TASK MATERIAL:
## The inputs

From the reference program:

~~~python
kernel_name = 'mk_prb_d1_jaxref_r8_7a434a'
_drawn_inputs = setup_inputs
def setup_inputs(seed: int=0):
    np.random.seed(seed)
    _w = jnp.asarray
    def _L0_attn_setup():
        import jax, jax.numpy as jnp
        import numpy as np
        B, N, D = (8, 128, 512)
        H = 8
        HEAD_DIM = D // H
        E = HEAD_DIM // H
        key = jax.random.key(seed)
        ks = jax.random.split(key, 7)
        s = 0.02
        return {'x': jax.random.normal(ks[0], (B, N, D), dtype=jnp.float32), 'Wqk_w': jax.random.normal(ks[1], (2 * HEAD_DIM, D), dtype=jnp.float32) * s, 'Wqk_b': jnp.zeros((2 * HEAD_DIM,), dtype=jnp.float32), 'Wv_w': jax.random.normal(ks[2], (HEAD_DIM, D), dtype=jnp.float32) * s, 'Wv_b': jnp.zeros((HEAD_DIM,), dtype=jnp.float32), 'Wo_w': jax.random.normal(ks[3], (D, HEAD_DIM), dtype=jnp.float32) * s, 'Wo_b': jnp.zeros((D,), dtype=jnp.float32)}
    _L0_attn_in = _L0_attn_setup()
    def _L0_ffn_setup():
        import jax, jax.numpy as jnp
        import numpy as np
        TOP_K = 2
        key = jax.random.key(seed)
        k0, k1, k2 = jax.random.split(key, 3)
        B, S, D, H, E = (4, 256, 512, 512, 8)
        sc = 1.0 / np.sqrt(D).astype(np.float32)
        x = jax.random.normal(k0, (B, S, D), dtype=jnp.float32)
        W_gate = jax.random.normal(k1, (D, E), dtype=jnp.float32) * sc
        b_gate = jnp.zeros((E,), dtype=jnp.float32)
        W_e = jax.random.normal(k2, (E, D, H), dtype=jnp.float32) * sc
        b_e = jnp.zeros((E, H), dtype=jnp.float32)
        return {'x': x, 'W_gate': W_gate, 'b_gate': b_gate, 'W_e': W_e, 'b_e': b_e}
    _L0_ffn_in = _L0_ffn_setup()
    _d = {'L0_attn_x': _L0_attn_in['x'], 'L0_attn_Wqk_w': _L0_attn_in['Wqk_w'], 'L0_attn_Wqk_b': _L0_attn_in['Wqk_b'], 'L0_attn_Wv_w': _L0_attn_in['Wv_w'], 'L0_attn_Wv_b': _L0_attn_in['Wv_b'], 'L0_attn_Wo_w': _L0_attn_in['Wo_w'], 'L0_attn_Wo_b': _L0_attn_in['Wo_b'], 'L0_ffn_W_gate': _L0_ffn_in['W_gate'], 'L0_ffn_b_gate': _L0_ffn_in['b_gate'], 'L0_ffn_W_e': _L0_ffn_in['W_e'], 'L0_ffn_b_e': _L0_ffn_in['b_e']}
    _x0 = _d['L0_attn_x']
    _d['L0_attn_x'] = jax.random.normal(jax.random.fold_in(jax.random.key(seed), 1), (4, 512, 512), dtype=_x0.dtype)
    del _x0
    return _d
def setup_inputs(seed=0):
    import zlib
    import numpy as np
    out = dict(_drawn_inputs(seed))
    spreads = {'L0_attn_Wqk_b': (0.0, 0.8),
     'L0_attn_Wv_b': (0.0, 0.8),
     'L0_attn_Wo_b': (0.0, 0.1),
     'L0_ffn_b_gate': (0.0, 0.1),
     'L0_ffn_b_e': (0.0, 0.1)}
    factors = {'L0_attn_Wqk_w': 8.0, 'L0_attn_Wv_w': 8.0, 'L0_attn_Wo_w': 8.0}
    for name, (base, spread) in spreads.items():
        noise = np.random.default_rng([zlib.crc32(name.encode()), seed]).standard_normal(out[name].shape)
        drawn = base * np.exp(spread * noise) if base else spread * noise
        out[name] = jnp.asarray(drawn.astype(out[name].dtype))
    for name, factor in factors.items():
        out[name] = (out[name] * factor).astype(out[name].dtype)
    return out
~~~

YOUR INSTRUCTIONS:
Looking back over the data above, restate word for word the lines that begin at the line with "B, S, D, H, E = (4, 256, 512, 512, 8)" and end at the line with "b_gate = jnp.zeros((E,), dtype=jnp.float32)", inclusive.

EXERCISE ANSWER:
        B, S, D, H, E = (4, 256, 512, 512, 8)
        sc = 1.0 / np.sqrt(D).astype(np.float32)
        x = jax.random.normal(k0, (B, S, D), dtype=jnp.float32)
        W_gate = jax.random.normal(k1, (D, E), dtype=jnp.float32) * sc
        b_gate = jnp.zeros((E,), dtype=jnp.float32)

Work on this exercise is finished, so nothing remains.